Delayed sedimentary response to abrupt climate change at the Paleocene-Eocene boundary, northern Spain
Abstract
Sediment routing systems (SRSs) are a critical element of the global response to ongoing climate change. However SRS response to climate forcing is complex, fragmentary, and obscured when viewed over short, human time scales (10 -1 -10 2 yr). Over long time scales ( > 10 2 -10 3 yr), the aggregated, system-wide response of SRSs to climate forcing can be gleaned with more confidence from the sedimentary record, but the nature and time scales of this aggregated response to abrupt climate change are still poorly understood.

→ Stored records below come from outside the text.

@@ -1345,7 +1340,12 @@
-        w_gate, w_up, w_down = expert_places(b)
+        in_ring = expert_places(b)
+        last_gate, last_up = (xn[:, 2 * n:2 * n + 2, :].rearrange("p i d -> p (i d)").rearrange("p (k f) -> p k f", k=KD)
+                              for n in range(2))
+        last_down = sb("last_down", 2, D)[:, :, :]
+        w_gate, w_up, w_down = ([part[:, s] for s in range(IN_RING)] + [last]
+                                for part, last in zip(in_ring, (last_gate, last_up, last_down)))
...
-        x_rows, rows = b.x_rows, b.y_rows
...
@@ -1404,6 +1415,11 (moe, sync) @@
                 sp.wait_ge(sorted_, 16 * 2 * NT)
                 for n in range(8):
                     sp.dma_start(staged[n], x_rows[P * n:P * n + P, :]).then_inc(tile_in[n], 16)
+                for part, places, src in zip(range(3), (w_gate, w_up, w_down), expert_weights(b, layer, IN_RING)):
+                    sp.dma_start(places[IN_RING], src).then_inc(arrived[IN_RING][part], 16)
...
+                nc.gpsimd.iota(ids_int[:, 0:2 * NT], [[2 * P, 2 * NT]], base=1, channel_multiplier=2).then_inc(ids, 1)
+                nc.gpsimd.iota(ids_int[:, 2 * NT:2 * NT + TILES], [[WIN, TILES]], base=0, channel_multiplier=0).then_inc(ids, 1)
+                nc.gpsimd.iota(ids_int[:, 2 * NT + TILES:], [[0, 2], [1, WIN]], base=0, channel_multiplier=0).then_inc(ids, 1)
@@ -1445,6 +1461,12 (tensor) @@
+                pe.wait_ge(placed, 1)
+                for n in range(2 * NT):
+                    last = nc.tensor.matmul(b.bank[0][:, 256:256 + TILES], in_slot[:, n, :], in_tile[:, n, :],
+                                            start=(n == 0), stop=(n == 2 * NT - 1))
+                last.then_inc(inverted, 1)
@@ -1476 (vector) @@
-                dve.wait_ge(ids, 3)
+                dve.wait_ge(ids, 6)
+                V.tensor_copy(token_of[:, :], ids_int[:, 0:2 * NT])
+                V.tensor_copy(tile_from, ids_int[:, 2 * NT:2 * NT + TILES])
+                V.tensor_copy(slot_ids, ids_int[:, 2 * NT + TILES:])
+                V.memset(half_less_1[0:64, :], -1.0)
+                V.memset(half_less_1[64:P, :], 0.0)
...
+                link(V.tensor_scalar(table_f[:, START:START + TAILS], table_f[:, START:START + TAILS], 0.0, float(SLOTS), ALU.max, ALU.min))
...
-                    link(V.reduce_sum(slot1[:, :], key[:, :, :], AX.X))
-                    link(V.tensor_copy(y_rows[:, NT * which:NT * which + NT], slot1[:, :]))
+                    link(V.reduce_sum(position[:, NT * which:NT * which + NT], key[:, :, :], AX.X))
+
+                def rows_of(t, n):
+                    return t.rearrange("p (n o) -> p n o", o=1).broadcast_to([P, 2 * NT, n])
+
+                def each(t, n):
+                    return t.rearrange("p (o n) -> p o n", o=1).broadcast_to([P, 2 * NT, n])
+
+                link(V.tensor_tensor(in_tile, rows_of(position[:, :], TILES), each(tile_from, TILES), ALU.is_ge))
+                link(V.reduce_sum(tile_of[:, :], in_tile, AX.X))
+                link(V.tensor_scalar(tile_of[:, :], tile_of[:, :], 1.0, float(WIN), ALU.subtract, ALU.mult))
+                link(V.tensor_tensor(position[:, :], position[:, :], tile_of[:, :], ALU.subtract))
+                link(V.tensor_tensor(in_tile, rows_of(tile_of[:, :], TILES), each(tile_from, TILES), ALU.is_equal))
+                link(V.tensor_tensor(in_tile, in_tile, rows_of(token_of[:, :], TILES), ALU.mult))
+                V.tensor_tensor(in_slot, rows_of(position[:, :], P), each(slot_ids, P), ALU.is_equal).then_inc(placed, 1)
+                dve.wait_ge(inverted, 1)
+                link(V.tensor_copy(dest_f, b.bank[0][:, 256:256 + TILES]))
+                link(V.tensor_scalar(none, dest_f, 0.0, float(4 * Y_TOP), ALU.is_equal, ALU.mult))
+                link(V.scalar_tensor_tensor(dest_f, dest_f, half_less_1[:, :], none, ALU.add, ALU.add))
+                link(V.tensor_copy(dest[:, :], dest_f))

Here, we investigate the aggregated temporal response of a SRS in northern Spain to abrupt climate warming at the Paleocene-Eocene thermal maximum (PETM). Our results show that terrestrial sites in northern Spain record a temporal lag of 16.5 ± 7.5 k.y. between the onset of the PETM, defined by an abrupt negative excursion in the δ 13 C profile, and the onset of coarse-grained deposition. Within the same SRS at a deep marine site 500 km to the west, we observe a temporal lag of 16.5 ± 1.5 k.y. using an age model that is independent of that used for the terrestrial sites. These results suggest that the aggregated, system-wide response of SRSs to presentday global warming-if we take the PETM as an appropriate modern-day analogue-may persist for many millennia into the future.